Recently we started using Google Pagespeed here at webperformance.com, and one of the cool features you can do with it is split traffic, so half of your customers get no pagespeed, and the other half get pagespeed turned on. With this approach you can actually measure how pagespeed does across your entire site, as well as drill down and look at its effects on individual pages, or even divide performance by country or continent.
As you can see, the effects on our top four most popular pages were mixed. The most improved page was the list of product features, which saw a 24% speedup. The Load Tester LITE page saw no improvement at all, while the homepage saw a modest improvement of 10%.
Looking at the performance from the US across the entire site, on the whole there was an improvement of 14%, which isn’t amazing, but is pretty darn nice for basically no work on our part.
The big question, though, isn’t really what happened to the page load times, but rather, did the improvement in speed help improve any of the other metrics you track on a website such as customer engagement or conversions? In our case, the site was already pretty fast, so I didn’t expect to see much, if any change, and as expected important metrics such as conversions stayed the same. There was, however, an interesting change in how long people stayed on the site:
The amount of time a visitor spent on the site increased by around 20%, and this was consistent on a day to day basis as well; the visitors seeing the pagespeed version of the site hung around longer and read more.

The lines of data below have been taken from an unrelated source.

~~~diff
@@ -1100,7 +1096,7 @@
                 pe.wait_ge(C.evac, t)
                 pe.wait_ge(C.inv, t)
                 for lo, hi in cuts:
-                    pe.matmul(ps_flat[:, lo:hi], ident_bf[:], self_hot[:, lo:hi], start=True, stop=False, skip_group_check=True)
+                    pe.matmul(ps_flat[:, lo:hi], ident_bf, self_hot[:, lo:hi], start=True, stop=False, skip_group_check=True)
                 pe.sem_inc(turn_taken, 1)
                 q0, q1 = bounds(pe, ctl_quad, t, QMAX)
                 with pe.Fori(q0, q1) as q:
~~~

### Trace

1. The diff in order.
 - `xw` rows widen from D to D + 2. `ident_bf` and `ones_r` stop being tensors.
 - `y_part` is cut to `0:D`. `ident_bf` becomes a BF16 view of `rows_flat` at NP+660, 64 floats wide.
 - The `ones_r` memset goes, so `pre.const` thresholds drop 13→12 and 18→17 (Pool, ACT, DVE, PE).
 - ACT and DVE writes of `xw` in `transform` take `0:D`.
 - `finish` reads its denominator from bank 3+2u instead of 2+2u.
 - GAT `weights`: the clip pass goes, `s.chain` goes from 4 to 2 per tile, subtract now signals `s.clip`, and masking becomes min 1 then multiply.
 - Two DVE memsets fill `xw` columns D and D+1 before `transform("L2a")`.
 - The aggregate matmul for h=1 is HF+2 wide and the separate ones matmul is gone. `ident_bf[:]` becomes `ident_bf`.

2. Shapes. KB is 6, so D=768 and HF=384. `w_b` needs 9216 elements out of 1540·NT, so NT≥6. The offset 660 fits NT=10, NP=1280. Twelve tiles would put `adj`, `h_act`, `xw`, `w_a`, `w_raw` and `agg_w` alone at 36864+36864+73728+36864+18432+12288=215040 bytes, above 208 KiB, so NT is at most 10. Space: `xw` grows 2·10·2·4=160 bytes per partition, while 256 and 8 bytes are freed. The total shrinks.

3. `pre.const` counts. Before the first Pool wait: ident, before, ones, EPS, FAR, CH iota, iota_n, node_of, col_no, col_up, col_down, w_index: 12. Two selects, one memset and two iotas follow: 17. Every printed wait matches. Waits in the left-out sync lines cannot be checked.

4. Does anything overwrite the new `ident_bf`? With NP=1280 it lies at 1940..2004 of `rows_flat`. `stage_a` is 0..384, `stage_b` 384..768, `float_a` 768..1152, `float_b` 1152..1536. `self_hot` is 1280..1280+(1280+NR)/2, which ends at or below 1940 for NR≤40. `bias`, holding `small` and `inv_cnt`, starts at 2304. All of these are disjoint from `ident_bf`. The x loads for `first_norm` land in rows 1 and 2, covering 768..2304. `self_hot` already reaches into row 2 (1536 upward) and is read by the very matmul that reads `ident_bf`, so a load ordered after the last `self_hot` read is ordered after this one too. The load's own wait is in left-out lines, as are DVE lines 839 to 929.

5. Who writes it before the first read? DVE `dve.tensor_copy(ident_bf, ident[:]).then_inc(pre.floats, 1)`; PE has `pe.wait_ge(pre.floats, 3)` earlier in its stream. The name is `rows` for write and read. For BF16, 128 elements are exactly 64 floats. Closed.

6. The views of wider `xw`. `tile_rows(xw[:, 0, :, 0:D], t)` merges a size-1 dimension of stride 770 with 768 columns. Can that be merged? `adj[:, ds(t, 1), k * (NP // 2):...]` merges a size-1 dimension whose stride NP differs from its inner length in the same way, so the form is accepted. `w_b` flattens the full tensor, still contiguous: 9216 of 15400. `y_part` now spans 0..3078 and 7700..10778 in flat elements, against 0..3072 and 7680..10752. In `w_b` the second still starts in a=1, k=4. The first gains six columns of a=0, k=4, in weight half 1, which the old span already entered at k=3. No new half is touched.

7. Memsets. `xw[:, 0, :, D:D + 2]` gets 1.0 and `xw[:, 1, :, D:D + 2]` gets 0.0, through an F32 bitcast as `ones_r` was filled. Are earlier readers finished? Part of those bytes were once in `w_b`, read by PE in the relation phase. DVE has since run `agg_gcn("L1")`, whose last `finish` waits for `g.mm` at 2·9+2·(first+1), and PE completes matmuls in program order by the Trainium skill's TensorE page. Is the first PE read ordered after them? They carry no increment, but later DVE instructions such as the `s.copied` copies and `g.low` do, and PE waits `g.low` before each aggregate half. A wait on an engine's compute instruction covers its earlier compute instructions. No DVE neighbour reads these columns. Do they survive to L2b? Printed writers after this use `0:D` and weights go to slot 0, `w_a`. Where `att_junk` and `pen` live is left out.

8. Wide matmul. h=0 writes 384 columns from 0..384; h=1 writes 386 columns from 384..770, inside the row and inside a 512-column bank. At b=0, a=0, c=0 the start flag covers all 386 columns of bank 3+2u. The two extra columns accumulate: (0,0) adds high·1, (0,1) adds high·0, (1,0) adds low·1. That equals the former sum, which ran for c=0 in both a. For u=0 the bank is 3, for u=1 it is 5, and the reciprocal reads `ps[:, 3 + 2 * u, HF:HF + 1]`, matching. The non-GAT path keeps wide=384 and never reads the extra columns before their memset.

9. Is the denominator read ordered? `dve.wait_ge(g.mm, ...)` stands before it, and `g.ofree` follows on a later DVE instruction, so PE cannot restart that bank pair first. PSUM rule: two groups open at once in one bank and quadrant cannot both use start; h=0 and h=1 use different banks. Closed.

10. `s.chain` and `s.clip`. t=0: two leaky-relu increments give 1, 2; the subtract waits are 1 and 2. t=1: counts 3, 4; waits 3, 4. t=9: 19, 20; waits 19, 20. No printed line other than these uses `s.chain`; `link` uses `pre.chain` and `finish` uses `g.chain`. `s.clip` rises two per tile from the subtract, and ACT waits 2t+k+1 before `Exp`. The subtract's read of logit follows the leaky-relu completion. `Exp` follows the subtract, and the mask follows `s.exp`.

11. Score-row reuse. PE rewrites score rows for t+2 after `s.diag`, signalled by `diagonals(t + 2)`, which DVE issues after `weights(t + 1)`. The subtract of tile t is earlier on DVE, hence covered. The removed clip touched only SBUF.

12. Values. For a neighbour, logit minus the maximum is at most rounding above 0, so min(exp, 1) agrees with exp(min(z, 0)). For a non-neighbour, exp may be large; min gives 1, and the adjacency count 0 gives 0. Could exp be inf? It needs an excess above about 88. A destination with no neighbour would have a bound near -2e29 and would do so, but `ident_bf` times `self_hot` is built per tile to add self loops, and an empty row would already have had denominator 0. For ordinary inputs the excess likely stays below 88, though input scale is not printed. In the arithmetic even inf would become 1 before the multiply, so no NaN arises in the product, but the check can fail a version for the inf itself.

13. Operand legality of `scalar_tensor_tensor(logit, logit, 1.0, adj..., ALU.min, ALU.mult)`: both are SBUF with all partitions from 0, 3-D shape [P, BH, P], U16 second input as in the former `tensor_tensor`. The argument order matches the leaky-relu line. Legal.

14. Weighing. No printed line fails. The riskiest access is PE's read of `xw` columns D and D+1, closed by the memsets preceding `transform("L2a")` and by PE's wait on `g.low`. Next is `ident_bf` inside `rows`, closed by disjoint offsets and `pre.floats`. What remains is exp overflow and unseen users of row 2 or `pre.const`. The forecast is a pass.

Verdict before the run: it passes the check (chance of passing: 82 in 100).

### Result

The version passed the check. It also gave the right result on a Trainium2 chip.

I have a feeling that if I’d let the experiment run longer we’d eventually have seen an effect on sales, but after a week I’d seen enough to turn on pagespeed for the entire site.
Founder of Web Performance, Inc
B.S. Electrical & Computer Engineering
The Ohio State University
LinkedIn Profile
2 Comments
10 April 2013 matterbury
Did you see any change in bounce rate?
10 April 2013 Michael Czeiszperger
The bounce rate was only .7% different, so essentially unchanged.